Enhancement of the antagonistic potency of transforming growth factor-β receptor extracellular domains by coiled coil-induced homo- and heterodimerization

Abstract

Transforming growth factor-β (TGF-β) plays a causal role in several human pathologies including fibrotic diseases and metastasis. TGF-β signaling is mediated through its interaction with three types of cell surface receptors, RI, RII, and RIII. The soluble ectodomains of RII and RIII bind to TGF-β, making them attractive candidates to sequester TGF-β and inhibit its activity.

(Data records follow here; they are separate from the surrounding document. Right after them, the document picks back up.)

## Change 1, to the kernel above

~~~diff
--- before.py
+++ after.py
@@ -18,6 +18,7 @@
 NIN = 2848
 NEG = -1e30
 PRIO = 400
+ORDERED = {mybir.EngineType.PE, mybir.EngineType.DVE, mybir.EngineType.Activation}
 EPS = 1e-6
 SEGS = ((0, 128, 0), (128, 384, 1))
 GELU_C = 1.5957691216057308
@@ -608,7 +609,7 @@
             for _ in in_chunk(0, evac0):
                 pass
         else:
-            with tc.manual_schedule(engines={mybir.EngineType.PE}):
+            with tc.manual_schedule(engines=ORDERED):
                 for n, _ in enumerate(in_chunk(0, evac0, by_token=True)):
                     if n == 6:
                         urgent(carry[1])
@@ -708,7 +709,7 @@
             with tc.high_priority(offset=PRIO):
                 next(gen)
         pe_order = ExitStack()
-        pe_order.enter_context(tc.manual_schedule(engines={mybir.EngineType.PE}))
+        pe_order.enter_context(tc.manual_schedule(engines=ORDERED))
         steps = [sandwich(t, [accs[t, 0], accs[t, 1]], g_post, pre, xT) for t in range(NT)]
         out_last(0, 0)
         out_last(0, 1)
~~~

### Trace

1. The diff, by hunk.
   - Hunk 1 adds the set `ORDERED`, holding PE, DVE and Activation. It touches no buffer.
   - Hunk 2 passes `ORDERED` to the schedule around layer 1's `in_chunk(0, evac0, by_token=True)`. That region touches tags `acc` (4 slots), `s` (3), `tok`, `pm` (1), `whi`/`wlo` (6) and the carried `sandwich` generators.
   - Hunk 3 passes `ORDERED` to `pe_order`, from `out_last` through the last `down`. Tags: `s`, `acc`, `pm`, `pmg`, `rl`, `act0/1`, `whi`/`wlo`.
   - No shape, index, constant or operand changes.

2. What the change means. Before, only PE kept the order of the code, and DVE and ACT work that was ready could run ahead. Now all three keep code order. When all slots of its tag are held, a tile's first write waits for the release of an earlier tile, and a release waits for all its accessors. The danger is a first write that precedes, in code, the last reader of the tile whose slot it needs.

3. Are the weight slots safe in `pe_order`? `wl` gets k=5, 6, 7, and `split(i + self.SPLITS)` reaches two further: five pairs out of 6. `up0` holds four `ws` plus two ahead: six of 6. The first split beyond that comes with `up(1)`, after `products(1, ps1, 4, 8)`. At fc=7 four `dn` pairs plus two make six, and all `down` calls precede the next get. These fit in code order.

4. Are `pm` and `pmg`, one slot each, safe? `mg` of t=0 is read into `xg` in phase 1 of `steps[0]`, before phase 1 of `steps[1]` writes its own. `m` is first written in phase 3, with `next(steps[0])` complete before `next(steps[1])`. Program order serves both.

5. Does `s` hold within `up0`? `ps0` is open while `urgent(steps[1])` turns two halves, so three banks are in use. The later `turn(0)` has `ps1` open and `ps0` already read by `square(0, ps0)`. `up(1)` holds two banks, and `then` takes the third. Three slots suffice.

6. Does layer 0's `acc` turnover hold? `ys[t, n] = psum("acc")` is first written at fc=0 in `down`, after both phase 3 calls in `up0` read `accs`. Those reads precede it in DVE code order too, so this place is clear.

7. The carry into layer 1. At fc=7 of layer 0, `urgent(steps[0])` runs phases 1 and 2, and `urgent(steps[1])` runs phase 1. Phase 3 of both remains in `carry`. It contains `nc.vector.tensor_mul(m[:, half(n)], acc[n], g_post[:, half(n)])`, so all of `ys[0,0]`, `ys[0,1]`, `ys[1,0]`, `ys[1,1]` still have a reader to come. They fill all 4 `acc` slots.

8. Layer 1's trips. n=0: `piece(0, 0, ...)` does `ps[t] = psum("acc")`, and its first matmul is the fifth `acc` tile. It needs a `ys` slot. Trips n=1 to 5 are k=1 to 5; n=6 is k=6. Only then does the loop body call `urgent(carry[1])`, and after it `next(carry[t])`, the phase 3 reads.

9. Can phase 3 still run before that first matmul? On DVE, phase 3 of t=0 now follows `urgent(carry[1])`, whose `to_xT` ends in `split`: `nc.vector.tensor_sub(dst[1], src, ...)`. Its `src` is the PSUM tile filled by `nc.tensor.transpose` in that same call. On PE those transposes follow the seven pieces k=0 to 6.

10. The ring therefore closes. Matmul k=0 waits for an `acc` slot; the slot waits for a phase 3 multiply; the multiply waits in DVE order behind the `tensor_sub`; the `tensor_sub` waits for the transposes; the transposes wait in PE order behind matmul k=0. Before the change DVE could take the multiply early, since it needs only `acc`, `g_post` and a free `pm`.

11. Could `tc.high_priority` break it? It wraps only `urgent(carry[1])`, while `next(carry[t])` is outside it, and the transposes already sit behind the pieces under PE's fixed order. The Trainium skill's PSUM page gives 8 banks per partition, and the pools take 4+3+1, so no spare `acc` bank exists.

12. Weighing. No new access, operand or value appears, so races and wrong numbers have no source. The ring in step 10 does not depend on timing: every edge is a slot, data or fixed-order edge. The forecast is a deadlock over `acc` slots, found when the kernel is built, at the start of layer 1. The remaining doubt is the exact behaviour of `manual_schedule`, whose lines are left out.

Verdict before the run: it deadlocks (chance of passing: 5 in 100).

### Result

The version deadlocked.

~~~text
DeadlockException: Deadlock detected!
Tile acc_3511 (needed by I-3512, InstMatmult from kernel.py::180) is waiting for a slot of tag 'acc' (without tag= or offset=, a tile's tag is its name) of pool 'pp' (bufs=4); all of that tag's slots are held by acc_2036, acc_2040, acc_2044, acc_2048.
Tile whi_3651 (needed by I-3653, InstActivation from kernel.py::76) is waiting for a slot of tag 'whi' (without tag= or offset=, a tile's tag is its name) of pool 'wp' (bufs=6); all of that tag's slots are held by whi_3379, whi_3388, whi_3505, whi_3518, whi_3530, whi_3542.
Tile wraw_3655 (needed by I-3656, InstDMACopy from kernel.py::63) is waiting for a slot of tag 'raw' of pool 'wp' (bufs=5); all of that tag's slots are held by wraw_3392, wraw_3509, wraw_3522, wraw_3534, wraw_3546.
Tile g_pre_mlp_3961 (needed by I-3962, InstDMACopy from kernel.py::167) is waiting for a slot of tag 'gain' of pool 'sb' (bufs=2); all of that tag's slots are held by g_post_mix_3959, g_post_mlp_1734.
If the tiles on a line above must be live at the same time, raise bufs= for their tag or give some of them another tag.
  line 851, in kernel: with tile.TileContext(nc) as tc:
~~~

To optimize the activity of the ectodomains, we studied the effect of artificially dimerizing them upon their kinetics of binding to TGF-β using an optical biosensor and studied their antagonistic potencies using an in vitro signaling assay. We fused the RII ectodomain and the membrane-proximal ligand-binding domain of the RIII ectodomain to de novo designed heterodimerizing coil strands and demonstrated that the coil strands within the fusion proteins were capable of promoting the dimerization of the coil-tagged ectodomains. Our results indicate that coiled coil-induced dimerization of the ectodomains stabilized their interaction with TGF-β as compared with the monomeric ectodomains. Also, in contrast to the monomeric ectodomains, which did not block signaling, the coiled coil-induced dimers were characterized by antagonistic potencies in the low nanomolar range.